Hello all,
I cannot find the abyss wiki anymore (it is gone) and the github repository says that abyss does have the "se" command for single-end reads. However, the only example I can find where "se" is used for some reason is used in conjunction with multiple libraries (https://github.com/bcgsc/abyss).
I want to know if I can use abyss just to assemble my single-end reads (100bp) only. If I have cleaned/trimmed fastq files for different species, can I just use:
abyss-pe k=50 se="d_r1.fastq"
I would run this command for all my unique species one by one?
I honestly cannot find a clear example of abyss commands for one set of fastq files so I am asking the community!
Abyss manual can be found on https://github.com/bcgsc/abyss#readme
If you're trying to assemble a microbial genome then also try SPAdes as it can run multiple k-mer based assembly in a single run and may provide better assemblies than Abyss.
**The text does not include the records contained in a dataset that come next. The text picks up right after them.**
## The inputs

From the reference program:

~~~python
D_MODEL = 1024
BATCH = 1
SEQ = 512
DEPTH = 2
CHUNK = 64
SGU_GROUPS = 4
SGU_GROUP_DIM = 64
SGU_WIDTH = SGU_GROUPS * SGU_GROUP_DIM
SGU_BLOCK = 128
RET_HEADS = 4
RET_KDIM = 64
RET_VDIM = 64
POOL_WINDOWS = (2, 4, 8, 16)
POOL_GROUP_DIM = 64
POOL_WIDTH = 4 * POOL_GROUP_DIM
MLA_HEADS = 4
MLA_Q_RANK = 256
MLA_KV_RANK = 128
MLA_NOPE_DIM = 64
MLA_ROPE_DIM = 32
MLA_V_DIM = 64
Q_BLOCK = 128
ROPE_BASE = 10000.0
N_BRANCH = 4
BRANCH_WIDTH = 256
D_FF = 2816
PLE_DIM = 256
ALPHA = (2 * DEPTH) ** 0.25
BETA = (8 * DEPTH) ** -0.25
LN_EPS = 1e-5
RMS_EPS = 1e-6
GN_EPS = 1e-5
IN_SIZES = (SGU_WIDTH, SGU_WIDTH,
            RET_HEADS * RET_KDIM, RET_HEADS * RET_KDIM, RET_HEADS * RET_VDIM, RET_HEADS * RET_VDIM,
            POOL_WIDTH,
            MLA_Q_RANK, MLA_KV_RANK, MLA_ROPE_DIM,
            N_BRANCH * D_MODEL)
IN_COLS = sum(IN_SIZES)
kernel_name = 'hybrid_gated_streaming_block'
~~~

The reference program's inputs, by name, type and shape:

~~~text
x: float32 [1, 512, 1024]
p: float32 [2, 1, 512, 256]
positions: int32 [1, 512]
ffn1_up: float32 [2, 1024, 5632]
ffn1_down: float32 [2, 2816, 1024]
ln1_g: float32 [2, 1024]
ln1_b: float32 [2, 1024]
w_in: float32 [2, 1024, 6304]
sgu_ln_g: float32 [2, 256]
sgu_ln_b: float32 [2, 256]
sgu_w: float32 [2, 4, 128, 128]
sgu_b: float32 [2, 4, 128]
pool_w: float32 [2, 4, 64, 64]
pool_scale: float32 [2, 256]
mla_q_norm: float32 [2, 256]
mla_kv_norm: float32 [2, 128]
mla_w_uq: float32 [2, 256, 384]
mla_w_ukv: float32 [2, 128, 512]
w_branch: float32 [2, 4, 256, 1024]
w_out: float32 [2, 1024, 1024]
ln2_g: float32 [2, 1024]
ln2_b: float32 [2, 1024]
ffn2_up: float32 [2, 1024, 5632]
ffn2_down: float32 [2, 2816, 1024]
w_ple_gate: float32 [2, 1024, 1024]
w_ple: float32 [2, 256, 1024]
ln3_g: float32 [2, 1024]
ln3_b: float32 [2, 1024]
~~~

I am not working on microbial genomes, vertebrate exome data is what I have. I've asked a lot of questions and it seems that trying to assemble exome data is difficult becuase of missing intergenic regions. Unfortunately a lot of the papers I read in my field have used WGS but the data I HAVE to work with was produced by another lab where they did WES, and I can work with it easily for obtaining reads for single gene sequences, but I really wanted to figure out a way to assemble everything so I can extract all coding regions. Did not expect it to be so tricky. I have tried de novo and have only obtained n50 values of about 300 (maximum is about 4000 which I guess makes sense for exon lengths), however, I am not getting nearly enough contigs. When I blast my contigs, I get only 300 hits which is ridiculously low. Unless I blasted it wrong somehow..but I don't think so because I see individual genes/exons come up but 300 only? that's a joke!
DNAngel : While the manual refers to using orphaned mates as single-end input with
se
option, I don't thinkabyss
is intended to be an aligner for single-end data alone. You could try running it as you note above but the results may not be optimal even if the program runs.Thank you for this response - I apologize that I misunderstood the question.